**TO DO:**
Check each line of the entries for "sends" and report the ones that have it.

----- GIVEN DATA -----

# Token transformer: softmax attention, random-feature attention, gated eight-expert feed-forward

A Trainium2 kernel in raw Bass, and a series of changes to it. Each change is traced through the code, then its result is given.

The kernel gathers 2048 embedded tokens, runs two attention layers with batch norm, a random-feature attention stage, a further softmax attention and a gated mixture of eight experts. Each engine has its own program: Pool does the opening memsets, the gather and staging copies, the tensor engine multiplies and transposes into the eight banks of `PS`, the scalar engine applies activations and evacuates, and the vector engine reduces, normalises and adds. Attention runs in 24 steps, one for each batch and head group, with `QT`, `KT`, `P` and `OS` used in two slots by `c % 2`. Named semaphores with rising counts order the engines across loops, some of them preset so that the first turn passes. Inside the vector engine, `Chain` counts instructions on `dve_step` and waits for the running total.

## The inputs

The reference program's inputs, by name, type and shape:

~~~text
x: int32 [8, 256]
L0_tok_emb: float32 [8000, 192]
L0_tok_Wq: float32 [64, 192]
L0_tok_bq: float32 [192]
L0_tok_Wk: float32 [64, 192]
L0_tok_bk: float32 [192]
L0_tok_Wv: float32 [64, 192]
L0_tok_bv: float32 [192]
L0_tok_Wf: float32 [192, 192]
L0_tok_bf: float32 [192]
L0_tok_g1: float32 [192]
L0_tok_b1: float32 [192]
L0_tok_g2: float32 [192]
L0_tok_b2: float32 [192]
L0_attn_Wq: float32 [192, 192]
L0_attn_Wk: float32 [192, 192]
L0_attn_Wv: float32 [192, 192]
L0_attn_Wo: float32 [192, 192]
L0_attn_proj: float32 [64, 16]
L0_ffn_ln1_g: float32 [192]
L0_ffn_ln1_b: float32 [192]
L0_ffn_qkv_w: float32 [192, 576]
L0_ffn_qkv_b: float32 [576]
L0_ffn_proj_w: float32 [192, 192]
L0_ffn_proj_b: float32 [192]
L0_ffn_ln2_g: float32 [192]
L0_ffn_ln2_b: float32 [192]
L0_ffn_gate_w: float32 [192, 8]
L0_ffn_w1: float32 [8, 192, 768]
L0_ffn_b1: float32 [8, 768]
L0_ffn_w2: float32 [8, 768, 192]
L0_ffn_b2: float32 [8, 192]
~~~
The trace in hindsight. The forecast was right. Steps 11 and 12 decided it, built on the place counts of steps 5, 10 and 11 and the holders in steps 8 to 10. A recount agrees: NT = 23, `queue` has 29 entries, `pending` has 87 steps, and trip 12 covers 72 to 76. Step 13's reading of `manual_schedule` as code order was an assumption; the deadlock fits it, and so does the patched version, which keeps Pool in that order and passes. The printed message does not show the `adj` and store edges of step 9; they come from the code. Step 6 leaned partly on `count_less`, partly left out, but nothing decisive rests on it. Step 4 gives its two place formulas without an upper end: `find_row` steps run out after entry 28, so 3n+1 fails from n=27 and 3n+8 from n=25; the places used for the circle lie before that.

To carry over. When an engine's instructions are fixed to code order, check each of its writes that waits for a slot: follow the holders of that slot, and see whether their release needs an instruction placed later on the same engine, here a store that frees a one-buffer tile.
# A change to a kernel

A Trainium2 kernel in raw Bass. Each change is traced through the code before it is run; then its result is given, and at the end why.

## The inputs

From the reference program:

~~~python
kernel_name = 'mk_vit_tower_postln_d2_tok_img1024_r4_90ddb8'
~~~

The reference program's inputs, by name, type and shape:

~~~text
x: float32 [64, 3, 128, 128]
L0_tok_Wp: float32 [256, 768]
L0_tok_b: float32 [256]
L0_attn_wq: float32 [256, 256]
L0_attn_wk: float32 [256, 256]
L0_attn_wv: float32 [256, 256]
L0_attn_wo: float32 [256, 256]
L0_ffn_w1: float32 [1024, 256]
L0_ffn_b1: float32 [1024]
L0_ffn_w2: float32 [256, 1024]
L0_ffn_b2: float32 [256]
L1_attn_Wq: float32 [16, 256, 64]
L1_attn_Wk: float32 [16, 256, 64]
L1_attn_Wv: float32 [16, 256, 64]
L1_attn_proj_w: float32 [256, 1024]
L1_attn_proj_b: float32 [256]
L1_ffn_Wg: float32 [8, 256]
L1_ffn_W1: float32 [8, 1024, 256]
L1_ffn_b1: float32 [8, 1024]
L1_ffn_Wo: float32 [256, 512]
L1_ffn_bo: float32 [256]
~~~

-----
----- GIVEN DATA -----

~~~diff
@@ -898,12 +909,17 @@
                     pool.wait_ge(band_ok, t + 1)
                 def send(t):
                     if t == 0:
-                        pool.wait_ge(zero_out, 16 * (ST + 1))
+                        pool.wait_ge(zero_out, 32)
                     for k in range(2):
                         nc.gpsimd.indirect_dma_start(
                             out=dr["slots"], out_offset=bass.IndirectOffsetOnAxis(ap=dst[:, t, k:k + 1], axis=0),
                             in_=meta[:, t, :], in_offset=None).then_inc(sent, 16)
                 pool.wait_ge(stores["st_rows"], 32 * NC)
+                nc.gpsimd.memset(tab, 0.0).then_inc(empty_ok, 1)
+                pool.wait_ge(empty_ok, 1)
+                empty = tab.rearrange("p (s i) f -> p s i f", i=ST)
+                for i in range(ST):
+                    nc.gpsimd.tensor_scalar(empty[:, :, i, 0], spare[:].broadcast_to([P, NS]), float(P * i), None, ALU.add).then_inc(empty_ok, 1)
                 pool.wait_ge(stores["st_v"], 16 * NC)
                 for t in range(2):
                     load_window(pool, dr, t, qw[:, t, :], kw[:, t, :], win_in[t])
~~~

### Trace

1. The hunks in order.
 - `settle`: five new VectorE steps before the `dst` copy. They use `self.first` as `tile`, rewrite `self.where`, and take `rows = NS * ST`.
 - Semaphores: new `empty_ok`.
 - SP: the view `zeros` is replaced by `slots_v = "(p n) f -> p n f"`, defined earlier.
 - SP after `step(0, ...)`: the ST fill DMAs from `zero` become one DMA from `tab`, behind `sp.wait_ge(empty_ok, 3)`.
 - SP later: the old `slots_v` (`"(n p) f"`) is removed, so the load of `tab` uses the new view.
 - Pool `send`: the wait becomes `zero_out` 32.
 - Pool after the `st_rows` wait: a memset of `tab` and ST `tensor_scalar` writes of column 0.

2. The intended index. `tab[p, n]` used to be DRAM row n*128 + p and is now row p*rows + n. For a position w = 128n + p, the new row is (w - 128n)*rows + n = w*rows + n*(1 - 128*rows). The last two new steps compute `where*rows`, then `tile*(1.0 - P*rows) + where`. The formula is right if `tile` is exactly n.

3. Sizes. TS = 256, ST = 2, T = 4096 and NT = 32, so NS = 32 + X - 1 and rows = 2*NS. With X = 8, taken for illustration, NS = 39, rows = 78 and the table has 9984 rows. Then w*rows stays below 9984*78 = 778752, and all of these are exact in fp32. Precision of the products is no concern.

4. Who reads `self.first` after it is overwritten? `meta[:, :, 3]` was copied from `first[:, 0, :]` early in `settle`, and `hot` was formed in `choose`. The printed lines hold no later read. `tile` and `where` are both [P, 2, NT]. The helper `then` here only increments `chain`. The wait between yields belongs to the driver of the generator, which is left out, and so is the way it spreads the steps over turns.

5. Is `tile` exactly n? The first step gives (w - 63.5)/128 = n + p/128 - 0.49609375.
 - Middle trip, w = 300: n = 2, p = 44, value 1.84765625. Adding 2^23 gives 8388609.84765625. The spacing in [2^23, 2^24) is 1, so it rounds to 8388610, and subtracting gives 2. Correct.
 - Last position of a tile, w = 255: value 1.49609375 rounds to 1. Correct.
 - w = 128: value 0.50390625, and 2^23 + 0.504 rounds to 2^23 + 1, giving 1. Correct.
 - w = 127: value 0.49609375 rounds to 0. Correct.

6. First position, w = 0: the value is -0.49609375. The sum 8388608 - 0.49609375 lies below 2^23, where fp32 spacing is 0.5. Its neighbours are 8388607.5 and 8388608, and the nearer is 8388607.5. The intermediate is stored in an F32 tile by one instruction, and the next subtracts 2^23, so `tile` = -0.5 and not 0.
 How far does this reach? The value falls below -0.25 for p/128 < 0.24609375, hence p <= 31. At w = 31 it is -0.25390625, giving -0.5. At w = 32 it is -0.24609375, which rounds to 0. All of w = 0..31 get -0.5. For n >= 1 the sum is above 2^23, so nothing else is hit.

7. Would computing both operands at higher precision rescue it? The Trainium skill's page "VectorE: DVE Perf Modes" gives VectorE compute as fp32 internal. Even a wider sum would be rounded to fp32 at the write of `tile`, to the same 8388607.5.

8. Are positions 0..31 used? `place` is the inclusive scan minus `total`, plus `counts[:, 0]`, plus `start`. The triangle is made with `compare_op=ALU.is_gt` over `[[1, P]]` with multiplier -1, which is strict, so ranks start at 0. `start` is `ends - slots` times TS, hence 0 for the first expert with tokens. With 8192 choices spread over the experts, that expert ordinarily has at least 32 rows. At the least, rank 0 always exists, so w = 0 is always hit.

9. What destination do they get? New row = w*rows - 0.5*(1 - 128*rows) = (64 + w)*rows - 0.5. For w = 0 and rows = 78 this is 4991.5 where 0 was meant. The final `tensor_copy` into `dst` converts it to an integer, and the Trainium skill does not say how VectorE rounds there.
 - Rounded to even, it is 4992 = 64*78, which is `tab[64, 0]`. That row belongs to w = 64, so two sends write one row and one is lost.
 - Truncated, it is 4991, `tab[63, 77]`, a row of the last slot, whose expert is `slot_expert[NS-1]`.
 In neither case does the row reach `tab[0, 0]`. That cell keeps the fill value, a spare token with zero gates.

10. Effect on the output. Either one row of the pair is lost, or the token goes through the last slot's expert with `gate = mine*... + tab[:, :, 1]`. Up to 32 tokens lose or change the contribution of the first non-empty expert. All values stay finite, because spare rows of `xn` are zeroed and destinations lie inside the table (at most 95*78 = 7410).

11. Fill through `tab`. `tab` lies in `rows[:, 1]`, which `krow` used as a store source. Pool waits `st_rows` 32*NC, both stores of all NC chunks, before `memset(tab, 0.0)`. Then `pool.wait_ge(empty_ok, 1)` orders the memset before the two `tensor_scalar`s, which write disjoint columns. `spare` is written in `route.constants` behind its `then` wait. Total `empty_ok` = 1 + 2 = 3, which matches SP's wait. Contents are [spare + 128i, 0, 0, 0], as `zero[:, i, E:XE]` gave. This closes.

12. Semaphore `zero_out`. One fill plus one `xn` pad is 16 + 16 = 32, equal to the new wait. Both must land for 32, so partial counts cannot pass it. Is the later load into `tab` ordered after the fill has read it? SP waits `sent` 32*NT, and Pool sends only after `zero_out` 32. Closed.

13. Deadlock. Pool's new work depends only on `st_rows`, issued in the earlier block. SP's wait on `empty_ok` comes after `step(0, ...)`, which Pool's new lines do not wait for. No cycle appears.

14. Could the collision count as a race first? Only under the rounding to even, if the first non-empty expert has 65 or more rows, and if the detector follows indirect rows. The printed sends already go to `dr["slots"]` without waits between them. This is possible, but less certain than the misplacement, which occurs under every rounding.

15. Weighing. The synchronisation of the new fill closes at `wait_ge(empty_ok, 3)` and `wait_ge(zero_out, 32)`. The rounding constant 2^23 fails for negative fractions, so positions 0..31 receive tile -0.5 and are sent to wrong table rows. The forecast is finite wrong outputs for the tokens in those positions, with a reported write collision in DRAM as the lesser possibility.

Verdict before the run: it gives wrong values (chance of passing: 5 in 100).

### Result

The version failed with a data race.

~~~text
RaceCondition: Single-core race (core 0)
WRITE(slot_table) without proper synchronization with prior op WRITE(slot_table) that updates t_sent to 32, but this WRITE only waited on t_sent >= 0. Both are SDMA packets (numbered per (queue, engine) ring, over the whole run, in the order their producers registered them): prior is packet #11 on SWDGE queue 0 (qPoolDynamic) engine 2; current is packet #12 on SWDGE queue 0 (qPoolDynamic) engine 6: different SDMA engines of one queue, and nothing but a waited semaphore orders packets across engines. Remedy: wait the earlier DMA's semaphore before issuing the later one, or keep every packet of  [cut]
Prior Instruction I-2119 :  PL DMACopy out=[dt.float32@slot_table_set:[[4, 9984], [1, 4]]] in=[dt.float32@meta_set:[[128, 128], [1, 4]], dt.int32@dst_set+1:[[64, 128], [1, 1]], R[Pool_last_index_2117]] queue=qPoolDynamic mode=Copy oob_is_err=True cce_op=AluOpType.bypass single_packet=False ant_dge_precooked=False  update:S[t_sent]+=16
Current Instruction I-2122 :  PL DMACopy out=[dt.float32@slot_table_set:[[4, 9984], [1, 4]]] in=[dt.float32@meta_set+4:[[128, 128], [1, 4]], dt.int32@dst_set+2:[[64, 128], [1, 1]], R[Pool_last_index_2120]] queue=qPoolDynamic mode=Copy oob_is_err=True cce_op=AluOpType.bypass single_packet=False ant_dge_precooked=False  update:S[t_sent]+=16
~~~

-----

**TASK SOLUTION:**
 - Rounded to even, it is 4992 = 64*78, which is `tab[64, 0]`. That row belongs to w = 64, so two sends write one row and one is lost.
12. Semaphore `zero_out`. One fill plus one `xn` pad is 16 + 16 = 32, equal to the new wait. Both must land for 32, so partial counts cannot pass it. Is the later load into `tab` ordered after the fill has read it? SP waits `sent` 32*NT, and Pool sends only after `zero_out` 32. Closed.
14. Could the collision count as a race first? Only under the rounding to even, if the first non-empty expert has 65 or more rows, and if the detector follows indirect rows. The printed sends already go to `dr["slots"]` without waits between them. This is possible, but less certain than the misplacement, which occurs under every rounding.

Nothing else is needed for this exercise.